- The Washington Times - Sunday, November 30, 2008

Pressing issues

Some journalists are committing the ultimate press sin: They think they are as important — or more important — than their own news stories.

The media elite is getting hoity-toity indeed.

Some of it relates to coverage. During the presidential election, for example, a far greater percentage of campaign stories — three-fourths of them, in fact — provided insider analyses and horse-race speculation rather than unvarnished information on policy or issues, even though the public clamored for substance and facts. The all-important personal opinion was dominant.

And why was that? Some media analysts speculated that the press as a whole had simply become bored with the election and preferred to amuse themselves and their cronies with fancy footwork and weighty opinion.

Then there’s the feedback frenzy. Fame has become a press credential. Sure, the compleat modern journalist must be an agile talking head to stay competitive, create buzz and burnish his “brand.” But are too many Googling themselves or racing to the blogs to see if they’ve been cited as the oracle du jour?

Maybe.

And with this new sense of self is a new sense of image. The press appears to have traded an appealing straightforward, down-to-earth demeanor for something that is petty, prissy, snippy or celebrity-driven.
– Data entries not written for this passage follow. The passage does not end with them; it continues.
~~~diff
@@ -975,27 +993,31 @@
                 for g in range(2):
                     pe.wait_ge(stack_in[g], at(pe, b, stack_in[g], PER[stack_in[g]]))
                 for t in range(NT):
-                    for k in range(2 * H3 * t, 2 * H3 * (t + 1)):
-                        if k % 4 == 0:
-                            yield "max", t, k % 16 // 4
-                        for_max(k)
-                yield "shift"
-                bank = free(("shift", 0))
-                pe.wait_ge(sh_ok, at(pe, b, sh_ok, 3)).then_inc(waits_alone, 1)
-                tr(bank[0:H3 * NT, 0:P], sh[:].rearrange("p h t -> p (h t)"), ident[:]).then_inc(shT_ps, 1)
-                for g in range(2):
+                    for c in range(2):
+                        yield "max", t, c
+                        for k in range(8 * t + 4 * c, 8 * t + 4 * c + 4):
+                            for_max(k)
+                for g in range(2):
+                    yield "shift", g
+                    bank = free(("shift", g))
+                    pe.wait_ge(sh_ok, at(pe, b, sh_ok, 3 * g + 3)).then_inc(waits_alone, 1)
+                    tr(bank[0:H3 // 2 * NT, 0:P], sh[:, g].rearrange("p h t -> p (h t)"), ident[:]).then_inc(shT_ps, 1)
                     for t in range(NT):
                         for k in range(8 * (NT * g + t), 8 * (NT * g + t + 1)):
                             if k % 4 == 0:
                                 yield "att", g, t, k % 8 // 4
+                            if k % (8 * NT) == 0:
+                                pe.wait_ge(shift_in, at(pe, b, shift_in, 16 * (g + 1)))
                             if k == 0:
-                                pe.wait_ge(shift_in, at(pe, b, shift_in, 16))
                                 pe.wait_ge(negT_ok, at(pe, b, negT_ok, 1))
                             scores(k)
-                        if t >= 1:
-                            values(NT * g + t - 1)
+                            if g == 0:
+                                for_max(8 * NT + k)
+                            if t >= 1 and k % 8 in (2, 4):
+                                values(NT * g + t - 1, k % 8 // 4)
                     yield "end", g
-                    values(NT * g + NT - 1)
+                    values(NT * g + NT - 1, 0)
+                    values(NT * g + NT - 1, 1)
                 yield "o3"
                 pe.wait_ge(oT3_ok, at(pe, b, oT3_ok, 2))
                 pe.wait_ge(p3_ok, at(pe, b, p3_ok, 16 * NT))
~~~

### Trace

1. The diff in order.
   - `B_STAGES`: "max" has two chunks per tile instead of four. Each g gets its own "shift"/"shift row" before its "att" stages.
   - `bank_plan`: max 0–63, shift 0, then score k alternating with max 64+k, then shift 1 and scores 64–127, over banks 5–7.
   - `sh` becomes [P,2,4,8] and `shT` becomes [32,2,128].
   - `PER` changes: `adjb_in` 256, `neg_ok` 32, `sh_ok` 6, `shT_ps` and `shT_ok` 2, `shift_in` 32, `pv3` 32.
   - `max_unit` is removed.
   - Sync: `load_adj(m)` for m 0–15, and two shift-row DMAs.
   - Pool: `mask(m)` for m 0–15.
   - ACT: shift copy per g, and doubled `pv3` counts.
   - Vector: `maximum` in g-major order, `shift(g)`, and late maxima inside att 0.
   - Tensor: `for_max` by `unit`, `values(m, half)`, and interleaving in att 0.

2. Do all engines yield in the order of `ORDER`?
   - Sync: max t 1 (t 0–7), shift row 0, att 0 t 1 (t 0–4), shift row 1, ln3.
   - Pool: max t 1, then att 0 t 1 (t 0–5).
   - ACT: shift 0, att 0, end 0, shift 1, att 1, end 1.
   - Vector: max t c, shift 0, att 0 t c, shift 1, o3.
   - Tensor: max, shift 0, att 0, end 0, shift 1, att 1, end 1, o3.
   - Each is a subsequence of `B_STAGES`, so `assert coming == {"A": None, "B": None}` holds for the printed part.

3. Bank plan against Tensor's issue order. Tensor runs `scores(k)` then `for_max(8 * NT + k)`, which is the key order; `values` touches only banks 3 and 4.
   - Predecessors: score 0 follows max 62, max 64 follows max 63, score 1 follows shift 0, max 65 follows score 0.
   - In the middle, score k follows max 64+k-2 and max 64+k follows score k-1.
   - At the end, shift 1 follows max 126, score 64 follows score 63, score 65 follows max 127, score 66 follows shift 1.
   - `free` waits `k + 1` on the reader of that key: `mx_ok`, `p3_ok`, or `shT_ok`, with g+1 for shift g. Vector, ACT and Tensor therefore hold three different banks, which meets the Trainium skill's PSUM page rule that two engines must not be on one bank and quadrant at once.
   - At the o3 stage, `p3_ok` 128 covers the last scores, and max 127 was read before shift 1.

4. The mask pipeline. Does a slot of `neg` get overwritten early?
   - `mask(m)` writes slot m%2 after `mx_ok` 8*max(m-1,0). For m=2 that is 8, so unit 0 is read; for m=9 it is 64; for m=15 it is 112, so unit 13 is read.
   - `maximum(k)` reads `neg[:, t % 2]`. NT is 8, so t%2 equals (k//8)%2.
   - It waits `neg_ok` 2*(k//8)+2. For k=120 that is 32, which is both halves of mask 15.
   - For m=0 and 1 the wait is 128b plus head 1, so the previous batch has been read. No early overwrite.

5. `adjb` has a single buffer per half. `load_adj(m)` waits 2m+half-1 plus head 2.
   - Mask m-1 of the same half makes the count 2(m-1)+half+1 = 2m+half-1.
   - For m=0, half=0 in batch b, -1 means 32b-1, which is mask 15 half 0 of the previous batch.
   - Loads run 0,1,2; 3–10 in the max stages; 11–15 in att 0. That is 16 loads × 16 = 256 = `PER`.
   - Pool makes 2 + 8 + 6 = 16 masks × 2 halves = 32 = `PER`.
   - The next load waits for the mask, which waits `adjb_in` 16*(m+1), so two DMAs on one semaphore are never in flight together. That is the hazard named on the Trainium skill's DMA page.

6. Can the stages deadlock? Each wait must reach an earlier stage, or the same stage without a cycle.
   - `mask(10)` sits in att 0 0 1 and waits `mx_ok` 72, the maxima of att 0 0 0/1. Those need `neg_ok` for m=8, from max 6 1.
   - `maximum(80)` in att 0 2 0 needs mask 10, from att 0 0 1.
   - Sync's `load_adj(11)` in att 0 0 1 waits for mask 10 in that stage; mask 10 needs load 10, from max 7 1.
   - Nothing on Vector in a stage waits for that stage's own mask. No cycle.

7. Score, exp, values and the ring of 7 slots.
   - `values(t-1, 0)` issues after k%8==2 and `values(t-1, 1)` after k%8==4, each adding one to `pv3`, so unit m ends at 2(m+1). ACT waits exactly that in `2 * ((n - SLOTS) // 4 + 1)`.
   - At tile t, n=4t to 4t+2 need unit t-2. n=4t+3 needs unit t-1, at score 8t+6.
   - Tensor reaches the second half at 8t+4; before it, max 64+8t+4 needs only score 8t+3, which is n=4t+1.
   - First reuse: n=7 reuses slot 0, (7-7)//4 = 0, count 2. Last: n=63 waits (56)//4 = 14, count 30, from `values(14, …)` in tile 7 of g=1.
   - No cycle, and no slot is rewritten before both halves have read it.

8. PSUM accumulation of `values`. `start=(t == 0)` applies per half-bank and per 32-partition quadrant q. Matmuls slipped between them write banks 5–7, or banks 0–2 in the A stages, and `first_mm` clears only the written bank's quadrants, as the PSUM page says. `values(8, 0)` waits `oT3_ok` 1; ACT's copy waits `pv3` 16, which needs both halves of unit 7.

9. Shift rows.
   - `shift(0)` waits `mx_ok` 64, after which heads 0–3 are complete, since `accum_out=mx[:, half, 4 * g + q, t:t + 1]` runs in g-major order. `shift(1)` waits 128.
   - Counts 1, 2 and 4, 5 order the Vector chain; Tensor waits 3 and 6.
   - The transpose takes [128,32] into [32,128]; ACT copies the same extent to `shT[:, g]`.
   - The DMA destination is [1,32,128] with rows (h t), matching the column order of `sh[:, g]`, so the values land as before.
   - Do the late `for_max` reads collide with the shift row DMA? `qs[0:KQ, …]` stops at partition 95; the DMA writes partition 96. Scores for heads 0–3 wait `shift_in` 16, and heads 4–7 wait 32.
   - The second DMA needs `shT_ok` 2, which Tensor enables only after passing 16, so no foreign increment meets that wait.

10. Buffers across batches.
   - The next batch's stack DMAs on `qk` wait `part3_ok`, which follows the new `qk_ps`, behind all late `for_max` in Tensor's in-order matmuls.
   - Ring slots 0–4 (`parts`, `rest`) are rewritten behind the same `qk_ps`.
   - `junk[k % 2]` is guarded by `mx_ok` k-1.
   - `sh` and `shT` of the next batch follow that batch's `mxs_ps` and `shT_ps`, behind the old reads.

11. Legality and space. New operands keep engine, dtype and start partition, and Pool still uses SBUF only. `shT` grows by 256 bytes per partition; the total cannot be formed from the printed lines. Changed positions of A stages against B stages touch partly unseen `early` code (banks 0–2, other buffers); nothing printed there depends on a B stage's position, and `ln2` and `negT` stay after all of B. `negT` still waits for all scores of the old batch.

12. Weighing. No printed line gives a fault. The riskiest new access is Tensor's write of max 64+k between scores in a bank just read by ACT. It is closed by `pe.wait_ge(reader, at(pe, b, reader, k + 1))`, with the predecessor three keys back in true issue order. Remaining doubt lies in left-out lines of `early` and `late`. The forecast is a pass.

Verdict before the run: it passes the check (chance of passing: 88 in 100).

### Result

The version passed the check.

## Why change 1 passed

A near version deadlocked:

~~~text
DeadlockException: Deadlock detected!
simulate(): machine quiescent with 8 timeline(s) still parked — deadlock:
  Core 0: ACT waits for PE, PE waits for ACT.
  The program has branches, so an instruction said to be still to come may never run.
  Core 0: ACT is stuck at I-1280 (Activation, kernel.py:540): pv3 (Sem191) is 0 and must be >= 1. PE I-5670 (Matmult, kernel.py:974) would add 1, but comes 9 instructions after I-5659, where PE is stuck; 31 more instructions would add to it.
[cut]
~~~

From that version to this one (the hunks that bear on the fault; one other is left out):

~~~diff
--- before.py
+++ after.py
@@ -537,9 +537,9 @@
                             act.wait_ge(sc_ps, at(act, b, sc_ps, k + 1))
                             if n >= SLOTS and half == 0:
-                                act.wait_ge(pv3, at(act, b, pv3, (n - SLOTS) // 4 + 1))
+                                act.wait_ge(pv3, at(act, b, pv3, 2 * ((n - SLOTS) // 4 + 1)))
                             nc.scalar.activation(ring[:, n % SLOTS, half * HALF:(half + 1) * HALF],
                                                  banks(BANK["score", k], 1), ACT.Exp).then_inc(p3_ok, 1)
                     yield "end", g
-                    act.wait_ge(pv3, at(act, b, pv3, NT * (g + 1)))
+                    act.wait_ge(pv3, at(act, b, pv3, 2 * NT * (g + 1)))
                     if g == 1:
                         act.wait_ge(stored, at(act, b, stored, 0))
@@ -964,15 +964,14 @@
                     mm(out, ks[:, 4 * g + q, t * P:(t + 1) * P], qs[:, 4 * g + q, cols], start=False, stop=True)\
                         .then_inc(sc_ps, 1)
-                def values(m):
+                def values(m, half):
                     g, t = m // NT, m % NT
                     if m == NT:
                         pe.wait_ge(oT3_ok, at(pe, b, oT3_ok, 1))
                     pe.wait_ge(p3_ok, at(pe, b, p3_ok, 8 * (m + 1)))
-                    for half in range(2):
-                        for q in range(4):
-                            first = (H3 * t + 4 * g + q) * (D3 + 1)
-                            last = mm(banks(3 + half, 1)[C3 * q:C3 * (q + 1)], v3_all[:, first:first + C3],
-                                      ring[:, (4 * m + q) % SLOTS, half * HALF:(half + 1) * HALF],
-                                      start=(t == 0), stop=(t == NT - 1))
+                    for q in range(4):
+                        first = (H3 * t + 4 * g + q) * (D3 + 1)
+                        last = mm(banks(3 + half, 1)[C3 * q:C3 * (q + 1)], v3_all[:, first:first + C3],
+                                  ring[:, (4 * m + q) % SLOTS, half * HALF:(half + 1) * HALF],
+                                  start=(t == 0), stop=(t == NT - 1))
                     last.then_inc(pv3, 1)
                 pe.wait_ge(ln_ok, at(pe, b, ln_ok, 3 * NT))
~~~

“It amazes me how so many journalists have come to identify with the upper class, feeling that private school is essential for their kids,” says Charlie Peters, founding editor of the Washington Monthly.

“And have you noticed how many of the male journalists you see on television are wearing custom-made suits? It used to be that every suit in the newsroom was right off the rack, and usually from a store of absolutely no snob value. As for the female television reporters, I would suggest that more than a few of them who made fun of Sarah Palin’s wardrobe from Saks Fifth Avenue and Nieman Marcus are wearing similar labels.”

Days of yore

The United States and Britain signed preliminary peace articles in Paris, ending the Revolutionary War 226 years ago today.

Happy birthday today to talk-radio stalwart G. Gordon Liddy, born in Hoboken, N.J., in 1930.

And a big “aw-w-w” for the merging of two major political tribes: Julie Nixon and David Eisenhower announced their engagement on this day in 1967. The pair met at the 1956 Republican National Convention, were married by the Rev. Norman Vincent Peale in 1968 and are still married. Dec. 22, in fact, will be their 40th anniversary.

Mrs. Eisenhower made news earlier this year by contributing to Mr. Obama’s presidential campaign.